During the budget the Chancellor announced that businesses in the retail, hospitality and leisure industry with a ratable value (RV) of less that £51,000 will pay no business rates this year. He now goes further and provides the businesses in those sectors with an additional cash grant of up to £25,000 per business. He also announced extending the business rates holiday to all businesses in the retail, hospitality and leisure sector, regardless of their RV.  That means every business in the retail, hospitality and leisure sector will pay no business rates for 12 months.

Last week also the Chancellor announced that he would be providing £3,000 cash grants to the 700,000 of our smallest businesses. Considering the new circumstances and to support their cashflow, this is now being increased to £10,000.
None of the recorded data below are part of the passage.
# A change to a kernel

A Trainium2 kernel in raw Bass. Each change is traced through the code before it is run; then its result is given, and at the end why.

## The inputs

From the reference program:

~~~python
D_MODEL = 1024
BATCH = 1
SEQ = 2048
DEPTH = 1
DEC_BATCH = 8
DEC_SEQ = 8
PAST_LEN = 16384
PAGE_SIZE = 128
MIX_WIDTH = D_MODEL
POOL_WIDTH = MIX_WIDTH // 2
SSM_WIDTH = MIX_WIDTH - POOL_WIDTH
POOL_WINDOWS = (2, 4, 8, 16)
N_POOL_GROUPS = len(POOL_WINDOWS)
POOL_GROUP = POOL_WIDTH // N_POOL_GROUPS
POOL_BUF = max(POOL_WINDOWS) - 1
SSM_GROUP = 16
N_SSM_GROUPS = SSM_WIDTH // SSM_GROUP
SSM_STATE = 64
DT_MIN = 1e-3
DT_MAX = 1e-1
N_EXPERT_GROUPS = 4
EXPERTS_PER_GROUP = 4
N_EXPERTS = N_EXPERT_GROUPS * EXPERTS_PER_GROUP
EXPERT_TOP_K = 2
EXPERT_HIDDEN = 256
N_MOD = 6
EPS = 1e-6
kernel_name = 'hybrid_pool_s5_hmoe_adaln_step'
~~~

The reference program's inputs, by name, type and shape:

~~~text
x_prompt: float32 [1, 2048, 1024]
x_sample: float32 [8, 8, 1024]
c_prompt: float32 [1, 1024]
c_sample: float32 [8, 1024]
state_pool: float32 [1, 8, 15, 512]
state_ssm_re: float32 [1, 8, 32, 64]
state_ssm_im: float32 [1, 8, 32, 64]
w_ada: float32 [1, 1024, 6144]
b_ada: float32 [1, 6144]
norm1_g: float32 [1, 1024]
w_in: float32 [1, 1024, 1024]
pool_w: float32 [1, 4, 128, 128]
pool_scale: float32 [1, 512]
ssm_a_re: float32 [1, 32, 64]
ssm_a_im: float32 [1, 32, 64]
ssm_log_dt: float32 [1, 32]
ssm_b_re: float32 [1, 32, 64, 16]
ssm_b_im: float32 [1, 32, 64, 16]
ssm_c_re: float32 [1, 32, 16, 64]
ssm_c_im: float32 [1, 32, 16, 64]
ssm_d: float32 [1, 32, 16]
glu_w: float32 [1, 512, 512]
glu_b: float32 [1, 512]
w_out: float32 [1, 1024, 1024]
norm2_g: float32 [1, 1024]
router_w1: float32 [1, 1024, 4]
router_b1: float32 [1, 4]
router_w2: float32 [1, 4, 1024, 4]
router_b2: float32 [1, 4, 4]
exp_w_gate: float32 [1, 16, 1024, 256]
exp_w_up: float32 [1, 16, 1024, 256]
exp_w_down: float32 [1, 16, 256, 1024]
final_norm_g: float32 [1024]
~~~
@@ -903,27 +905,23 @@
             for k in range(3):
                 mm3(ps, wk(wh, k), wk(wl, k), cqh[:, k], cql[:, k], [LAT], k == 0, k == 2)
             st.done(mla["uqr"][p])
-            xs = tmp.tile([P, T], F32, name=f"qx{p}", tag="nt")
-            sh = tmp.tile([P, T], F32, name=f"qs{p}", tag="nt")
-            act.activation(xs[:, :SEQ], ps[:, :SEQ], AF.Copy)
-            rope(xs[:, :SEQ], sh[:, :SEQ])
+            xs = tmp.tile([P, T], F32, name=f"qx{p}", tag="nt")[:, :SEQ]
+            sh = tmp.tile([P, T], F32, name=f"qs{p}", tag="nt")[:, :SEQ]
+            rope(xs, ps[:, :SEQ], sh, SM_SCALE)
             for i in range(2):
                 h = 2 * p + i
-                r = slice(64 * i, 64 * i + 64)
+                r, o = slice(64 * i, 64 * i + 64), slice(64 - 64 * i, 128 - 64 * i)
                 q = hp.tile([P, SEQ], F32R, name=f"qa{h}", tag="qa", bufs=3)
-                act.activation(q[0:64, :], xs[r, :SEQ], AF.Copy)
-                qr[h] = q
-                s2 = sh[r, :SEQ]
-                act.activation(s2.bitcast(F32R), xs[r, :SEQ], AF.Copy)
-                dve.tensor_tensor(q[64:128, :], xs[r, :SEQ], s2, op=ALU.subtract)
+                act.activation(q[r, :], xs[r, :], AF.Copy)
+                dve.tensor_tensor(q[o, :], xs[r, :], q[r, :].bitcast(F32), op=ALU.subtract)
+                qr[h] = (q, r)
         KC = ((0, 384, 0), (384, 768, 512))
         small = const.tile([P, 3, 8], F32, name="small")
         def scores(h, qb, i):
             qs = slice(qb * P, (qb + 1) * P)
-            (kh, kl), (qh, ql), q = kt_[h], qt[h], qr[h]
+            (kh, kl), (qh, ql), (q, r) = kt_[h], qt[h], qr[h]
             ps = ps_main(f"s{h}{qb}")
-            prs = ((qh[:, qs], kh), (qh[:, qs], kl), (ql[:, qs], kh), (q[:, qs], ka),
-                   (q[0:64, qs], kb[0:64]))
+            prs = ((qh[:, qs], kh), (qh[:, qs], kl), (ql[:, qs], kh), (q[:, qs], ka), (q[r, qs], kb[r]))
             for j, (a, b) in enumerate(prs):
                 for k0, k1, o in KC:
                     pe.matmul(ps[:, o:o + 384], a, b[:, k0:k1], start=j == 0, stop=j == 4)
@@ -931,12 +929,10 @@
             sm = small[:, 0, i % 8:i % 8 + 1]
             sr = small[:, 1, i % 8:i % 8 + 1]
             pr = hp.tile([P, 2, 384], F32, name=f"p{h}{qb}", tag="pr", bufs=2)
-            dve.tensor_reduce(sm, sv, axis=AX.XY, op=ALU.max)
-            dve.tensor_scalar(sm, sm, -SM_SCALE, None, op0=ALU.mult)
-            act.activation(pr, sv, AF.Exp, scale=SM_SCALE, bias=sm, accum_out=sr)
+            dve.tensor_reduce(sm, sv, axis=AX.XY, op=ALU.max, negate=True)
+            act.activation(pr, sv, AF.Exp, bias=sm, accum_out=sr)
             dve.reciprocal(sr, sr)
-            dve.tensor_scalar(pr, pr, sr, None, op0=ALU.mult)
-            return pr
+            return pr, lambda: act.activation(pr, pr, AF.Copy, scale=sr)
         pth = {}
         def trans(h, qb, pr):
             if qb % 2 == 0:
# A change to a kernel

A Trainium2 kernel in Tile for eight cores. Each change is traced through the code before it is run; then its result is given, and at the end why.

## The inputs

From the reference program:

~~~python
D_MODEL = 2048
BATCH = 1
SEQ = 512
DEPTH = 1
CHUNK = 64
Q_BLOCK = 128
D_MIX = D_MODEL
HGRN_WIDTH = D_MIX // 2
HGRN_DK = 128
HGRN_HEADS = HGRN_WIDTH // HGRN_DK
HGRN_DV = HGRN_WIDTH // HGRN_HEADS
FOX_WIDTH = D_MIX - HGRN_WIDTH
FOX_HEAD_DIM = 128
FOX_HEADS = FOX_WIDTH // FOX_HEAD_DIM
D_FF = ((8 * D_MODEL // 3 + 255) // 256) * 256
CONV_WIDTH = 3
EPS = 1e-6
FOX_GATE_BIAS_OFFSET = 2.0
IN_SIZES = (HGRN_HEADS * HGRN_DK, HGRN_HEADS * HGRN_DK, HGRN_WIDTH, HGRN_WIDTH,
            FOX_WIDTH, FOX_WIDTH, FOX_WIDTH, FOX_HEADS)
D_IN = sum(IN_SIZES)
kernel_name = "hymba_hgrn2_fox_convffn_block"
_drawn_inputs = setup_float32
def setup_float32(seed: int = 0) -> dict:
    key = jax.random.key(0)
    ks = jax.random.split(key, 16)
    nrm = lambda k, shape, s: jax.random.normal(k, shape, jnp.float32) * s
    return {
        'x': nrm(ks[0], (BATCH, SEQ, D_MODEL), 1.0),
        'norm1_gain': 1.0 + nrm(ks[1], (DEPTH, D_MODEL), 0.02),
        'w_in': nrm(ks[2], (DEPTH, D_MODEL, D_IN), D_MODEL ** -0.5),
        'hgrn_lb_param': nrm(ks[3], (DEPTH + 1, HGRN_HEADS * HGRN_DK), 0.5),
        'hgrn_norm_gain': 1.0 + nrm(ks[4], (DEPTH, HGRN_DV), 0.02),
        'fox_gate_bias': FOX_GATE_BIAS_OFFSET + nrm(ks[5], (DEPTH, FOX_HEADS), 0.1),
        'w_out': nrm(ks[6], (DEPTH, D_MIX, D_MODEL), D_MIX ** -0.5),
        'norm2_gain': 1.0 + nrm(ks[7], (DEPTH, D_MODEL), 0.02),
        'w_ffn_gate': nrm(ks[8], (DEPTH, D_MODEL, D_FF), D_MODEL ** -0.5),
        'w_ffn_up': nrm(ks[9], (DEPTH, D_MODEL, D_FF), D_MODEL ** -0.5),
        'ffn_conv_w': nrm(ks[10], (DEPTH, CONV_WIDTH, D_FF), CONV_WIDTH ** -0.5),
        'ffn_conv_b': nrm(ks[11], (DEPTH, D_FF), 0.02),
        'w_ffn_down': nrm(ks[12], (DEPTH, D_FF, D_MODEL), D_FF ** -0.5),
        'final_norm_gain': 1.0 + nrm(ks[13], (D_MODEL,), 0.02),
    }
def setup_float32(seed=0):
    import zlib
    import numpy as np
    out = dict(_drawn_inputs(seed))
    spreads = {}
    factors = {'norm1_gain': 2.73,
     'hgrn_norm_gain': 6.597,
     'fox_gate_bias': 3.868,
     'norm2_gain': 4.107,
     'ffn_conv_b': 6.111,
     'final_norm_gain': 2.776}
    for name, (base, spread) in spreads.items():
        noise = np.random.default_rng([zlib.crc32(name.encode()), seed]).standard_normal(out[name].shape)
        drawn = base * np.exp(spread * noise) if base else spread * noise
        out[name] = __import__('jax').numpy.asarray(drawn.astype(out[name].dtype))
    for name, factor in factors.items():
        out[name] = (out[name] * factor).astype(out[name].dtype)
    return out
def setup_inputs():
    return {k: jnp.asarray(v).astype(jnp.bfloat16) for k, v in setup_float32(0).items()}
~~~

Taken together, on top of the unlimited lending capacity already announced This is a package of direct support to businesses, through tax cuts and grants, in this financial year,  worth more than £20 billion and that comes on top of the existing multi-billion pound package which was set out at budget, which included reimbursing small and medium sized companies for the cost of statutory sick pay.
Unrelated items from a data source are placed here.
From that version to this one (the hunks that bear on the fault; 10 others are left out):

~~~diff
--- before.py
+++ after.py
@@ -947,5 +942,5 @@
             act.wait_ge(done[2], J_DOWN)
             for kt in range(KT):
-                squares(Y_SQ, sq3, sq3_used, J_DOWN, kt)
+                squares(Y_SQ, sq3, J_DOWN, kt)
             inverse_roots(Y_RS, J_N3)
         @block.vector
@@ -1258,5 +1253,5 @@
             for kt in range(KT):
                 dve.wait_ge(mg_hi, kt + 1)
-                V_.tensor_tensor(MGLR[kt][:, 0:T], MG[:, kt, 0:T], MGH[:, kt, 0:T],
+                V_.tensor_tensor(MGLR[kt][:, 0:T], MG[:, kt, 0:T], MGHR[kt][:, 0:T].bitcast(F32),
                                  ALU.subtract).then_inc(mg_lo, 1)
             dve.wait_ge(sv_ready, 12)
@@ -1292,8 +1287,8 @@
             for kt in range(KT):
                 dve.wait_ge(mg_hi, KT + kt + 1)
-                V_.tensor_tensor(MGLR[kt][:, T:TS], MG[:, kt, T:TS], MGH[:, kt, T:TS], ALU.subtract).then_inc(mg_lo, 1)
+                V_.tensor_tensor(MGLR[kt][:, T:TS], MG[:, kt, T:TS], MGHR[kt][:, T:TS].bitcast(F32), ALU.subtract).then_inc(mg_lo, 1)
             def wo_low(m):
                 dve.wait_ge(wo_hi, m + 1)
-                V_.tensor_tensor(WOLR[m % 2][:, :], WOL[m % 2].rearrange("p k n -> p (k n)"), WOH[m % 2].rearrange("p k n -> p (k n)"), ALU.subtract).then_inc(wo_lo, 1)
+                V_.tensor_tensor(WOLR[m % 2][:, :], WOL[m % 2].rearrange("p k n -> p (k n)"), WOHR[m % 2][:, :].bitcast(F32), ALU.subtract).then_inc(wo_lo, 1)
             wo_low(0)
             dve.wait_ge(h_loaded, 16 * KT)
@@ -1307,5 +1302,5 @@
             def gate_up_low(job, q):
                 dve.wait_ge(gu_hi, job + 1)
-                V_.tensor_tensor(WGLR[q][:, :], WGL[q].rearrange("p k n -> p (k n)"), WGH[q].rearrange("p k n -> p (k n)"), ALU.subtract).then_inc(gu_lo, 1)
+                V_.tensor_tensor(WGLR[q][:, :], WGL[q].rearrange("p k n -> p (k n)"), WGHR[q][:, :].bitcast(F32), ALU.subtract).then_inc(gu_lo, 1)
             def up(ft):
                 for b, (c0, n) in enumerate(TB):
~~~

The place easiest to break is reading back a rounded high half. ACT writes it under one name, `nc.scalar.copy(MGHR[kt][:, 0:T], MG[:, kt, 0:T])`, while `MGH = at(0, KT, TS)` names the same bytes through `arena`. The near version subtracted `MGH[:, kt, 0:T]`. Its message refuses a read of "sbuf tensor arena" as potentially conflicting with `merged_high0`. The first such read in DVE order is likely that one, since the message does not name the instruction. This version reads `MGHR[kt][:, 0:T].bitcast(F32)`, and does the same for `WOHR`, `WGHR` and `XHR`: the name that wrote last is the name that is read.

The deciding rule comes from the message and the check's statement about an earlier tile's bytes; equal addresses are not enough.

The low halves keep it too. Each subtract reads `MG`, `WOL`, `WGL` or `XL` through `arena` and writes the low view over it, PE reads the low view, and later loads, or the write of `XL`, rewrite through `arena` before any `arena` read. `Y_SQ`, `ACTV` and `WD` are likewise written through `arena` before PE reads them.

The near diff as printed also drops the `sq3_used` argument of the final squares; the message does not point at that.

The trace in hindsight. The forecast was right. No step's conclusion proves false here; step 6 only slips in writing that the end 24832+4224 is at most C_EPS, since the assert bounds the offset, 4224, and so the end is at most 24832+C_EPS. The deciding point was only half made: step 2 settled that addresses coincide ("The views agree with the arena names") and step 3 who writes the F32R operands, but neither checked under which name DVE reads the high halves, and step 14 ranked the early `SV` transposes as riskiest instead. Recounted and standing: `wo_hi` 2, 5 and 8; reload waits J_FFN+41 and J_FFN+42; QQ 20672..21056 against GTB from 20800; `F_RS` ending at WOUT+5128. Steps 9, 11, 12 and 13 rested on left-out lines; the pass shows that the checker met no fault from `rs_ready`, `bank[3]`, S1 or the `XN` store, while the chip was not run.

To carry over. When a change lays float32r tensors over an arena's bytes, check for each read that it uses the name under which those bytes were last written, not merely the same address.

Local authorities will be fully compensated for the cost of these measures and the devolved administrations will receive at least £3.5 billion in additional funding as a result of these measures to provide support for businesses.

Third, the Chancellor will strengthen support for peoples and individuals. At budget he committed £1 billion to support the financial security of vulnerable people through a ½ billion boost welfare system and a ½ billion hardship fund for Local Authorities.

Also announced that for those that are in difficulties due to coronavirus, mortgage lenders will now offer a three-month mortgage holiday so that people will not have to pay their mortgage costs whilst they get back on their feet.

In the coming days the Chancellor will go much further to support people’s financial security in particular he will work with trade unions and business groups to urgently develop new forms of employment support to help protect people’s jobs and their incomes through this period.